Klue: Chasing Growth through Failure

New Business Review
New Business Review
4 min readNov 12, 2020
Jason Smith (right) and Klue co-founder Sarathy Naicker. Image courtesy Klue.

When Jason Smith graduated from UBC Sauder, he ranked in the top 1% of the marketing specialization academically. However, the first thing he wished was that he paid more attention to the learnings from class rather than the grades. This intellectual curiosity saw him make a foray into the world of entrepreneurship.

In the wake of the dot-com bubble, Jason embraced his knack for problem solving by creating a web development company to meet the growing demand for websites. He took his skills door to door and offered his service to people in hopes of getting a customer. Jason recounts that the most important thing he learned after university was “Sales — unfortunately, Commerce doesn’t teach you sales.” While applying and adapting his theoretical classroom education to sell his service, he soon realized the cold-hard reality of entrepreneurship.

“There’s euphoria at the beginning… that soon gets met with a trough of disillusion,” he says. “You find yourself staring in the mirror and asking yourself: is entrepreneurship for me?”

It was this sense of failure that became his ultimate driver. He describes the process as if you were being tracked by a mountain lion and succeeding was the only way to evade it. To him, entrepreneurship is an endeavour that makes one “come alive”.

This passion to “come alive” allowed Jason to craft a truly unique story. Immediately after completing his BCom and still in his 20’s, Jason co-founded the aforementioned web development company, Columbus Group. He grew it to over 100 people and it was later acquired by Telus for over $10 million CAD. Jason also became president at VisionCritical, where he grew customer intelligence for the SaaS company from the start-up stage to 500+ employees, $50million+ revenue and 500+ enterprise clients.

He most recently co-founded Klue, a competitive intelligence platform that already serves over 150 customers including Cisco, Tableau, and Shopify. Klue has raised over $25 million CAD from investors including Craft Ventures, OMERS Ventures, Vancouver-based Rhino Ventures, and angel investors including Ryan Holmes (Founder of Hootsuite) and Frederic Kerrest (Co-founder of Okta).

NBR was extremely fortunate to sit down with Jason and learn a bit more about Klue. Jason’s idea for Klue was a long time coming and was inspired by the pain points he experienced in past jobs. His Sales teams struggled to sell their products because of their inability to accurately track what competitors were doing. This hurdle is what prompted him to create Klue.

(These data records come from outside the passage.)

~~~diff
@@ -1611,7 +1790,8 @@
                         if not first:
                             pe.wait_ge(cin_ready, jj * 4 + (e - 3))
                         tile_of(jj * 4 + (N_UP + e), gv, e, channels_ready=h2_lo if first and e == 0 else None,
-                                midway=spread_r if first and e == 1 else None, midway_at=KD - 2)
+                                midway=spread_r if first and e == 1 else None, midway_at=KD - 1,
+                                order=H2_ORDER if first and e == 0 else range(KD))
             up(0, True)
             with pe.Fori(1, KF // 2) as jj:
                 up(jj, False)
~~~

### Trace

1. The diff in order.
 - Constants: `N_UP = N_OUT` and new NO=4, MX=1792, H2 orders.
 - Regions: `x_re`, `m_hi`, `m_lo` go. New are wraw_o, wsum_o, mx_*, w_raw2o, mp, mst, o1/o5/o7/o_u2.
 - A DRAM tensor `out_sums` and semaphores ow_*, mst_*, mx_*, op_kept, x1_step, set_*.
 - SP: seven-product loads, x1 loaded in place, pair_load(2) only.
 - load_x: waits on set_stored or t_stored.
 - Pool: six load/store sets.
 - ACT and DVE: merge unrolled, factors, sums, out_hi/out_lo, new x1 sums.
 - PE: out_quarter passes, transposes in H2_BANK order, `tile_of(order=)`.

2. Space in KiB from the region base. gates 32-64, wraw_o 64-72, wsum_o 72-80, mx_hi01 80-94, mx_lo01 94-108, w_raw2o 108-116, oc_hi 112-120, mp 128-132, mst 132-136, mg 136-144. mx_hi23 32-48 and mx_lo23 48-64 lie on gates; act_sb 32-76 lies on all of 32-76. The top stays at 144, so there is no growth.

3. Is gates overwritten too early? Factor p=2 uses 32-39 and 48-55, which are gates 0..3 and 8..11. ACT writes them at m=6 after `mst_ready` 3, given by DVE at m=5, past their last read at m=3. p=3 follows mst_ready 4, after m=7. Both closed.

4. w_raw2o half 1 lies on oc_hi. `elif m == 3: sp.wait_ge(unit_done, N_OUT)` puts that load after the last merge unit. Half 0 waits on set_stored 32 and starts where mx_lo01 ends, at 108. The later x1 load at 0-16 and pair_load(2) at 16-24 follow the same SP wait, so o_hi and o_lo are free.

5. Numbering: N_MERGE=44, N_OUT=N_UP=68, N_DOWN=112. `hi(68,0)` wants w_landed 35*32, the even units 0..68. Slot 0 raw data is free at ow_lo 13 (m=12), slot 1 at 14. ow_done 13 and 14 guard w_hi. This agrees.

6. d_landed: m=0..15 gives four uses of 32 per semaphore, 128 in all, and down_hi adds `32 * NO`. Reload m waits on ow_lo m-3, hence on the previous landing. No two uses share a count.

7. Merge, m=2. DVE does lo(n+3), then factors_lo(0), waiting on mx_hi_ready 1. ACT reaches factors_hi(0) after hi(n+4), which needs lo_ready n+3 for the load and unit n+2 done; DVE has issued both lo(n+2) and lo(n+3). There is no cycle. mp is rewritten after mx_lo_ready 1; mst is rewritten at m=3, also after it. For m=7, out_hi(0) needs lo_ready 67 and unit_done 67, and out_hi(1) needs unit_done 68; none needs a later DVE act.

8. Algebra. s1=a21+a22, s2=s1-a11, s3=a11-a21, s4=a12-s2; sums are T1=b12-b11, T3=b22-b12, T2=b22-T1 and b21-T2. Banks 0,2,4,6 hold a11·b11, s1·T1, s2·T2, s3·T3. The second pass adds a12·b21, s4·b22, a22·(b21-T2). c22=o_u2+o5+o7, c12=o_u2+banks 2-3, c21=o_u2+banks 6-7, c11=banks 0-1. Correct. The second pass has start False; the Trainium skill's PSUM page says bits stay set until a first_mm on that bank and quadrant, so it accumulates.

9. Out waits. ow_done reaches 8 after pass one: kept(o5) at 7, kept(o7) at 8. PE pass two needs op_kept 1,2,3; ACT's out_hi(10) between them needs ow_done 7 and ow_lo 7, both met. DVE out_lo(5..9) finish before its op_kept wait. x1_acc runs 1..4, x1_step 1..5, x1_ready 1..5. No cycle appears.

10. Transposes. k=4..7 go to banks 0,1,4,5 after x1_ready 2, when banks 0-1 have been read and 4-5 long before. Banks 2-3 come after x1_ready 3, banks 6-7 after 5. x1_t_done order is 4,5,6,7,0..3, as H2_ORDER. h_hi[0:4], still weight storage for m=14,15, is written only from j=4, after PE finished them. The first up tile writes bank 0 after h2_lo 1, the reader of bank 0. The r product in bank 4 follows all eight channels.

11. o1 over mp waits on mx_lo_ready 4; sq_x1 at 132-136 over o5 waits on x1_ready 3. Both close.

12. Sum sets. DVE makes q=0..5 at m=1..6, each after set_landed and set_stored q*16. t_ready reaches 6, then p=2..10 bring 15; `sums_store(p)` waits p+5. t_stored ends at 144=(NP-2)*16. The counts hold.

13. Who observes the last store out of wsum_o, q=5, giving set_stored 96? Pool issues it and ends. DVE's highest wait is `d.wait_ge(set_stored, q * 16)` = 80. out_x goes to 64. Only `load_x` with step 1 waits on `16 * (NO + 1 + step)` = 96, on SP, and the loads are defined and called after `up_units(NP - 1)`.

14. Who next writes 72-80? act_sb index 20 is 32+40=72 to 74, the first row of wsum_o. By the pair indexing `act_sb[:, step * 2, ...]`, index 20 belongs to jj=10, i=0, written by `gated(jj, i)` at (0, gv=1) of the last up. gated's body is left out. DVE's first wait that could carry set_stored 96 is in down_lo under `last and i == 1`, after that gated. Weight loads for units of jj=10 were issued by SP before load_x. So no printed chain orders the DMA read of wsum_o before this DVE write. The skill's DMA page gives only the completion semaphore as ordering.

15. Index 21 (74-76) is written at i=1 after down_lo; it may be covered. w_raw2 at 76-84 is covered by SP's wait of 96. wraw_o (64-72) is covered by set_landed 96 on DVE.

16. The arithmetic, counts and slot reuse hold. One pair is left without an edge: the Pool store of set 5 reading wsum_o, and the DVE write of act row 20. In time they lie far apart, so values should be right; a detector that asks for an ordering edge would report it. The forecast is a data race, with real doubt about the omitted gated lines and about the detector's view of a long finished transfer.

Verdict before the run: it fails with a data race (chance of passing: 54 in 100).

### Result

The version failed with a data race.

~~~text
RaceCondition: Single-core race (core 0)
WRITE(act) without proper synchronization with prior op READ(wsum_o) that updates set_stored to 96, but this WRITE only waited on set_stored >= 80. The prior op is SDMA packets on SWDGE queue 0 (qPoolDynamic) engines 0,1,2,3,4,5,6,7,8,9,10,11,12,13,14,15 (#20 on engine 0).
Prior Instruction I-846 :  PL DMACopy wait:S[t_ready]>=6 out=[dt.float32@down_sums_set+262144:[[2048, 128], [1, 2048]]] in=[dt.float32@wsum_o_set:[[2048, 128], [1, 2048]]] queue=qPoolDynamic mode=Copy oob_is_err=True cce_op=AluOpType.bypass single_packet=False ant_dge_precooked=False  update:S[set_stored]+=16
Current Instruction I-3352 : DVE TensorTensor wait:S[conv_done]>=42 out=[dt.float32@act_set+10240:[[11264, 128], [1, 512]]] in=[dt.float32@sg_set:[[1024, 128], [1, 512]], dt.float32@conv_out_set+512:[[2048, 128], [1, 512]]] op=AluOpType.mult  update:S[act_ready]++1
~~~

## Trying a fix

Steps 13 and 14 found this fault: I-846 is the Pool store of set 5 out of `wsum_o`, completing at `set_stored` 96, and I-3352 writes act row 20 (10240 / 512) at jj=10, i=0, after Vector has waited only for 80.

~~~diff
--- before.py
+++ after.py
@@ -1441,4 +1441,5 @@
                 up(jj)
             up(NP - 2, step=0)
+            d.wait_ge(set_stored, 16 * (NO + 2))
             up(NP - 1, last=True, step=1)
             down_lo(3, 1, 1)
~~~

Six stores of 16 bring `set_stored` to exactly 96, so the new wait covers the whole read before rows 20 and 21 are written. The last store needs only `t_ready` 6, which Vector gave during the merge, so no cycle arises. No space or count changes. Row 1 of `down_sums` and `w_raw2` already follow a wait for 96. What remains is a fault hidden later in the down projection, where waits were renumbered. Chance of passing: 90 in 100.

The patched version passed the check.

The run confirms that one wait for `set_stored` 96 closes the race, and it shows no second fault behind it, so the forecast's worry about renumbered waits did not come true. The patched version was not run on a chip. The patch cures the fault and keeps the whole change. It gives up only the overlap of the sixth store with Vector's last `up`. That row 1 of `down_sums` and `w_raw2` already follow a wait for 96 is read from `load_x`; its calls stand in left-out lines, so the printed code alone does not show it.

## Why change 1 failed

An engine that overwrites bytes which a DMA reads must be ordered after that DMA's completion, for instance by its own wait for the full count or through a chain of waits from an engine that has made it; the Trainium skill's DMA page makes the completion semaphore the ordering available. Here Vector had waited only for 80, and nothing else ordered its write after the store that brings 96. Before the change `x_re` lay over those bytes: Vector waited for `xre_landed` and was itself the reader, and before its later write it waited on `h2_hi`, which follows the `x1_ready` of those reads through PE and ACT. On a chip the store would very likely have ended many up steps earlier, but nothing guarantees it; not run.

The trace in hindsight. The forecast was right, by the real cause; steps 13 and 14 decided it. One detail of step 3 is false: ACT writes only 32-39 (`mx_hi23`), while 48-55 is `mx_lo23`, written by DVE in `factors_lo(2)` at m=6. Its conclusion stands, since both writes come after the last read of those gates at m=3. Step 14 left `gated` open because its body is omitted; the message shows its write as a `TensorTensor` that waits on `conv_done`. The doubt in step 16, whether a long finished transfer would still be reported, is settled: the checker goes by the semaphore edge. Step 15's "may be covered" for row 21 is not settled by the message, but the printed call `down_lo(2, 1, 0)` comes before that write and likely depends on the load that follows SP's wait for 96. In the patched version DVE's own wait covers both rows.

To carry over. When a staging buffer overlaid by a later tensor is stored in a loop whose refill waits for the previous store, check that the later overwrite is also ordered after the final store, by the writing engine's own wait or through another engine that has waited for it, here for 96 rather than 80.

The product collects and delivers updated and effective competitive intelligence across departments such as Sales, Customer Success, Product, and Executive Teams for every company. These data points — collected from external and internal sources such as Slack, email, and Salesforce — provide companies with more granular and robust market coverage.

Klue leverages the power of machine learning and AI to synthesize that data into competitive insights to deliver smart battle cards: compilations of information about your product, the market, your customers, and your competition. This enables Sales teams to be more efficient and successful. Klue has already proved to be invaluable at the enterprise level: after DELL partnered with Klue, they went from covering 12 companies to over 100 with the same Sales team.

The biggest challenge that the team at Klue has faced so far has been timing. As Jason noted, developing a company based on machine learning and AI is difficult, and it can be very costly. At the same time, he feels his vision for Klue is something the market isn’t quite ready for. At five years in, Jason feels that Klue has only achieved a fifth of its potential.

Jason noted how helpful Klue’s latest funding ($19.7 million CAD) will be in realizing the rest; it is going directly towards accelerating product and machine learning development. He described the venture capital funding process as easier this time because he was returning with a proven record and Klue was seeing strong traction with three years of triple revenue growth. He noted that for students and aspiring entrepreneurs without a proven track record, investors will struggle to look past a team’s quality and unique product if they don’t have a paying client. A company’s traction is a critical metric and the only thing they will invest in if you haven’t built a successful business previously.

Klue’s success so far is a testament to Jason’s work ethic and the early Sales lessons he learned from past entrepreneurial adventures. It’s not a surprise that this has led Jason and his team at Klue to being named Company of the Year — Growth Success by BC Tech at this year’s Technology Impact Awards. In a world that will continue to have both customers and competitors, Klue is defining the competitive enablement side. Jason and the team at Klue are on their way to achieving their mission of empowering companies to win in their competitive arenas and make their competitors “well, quite frankly, eat sand.”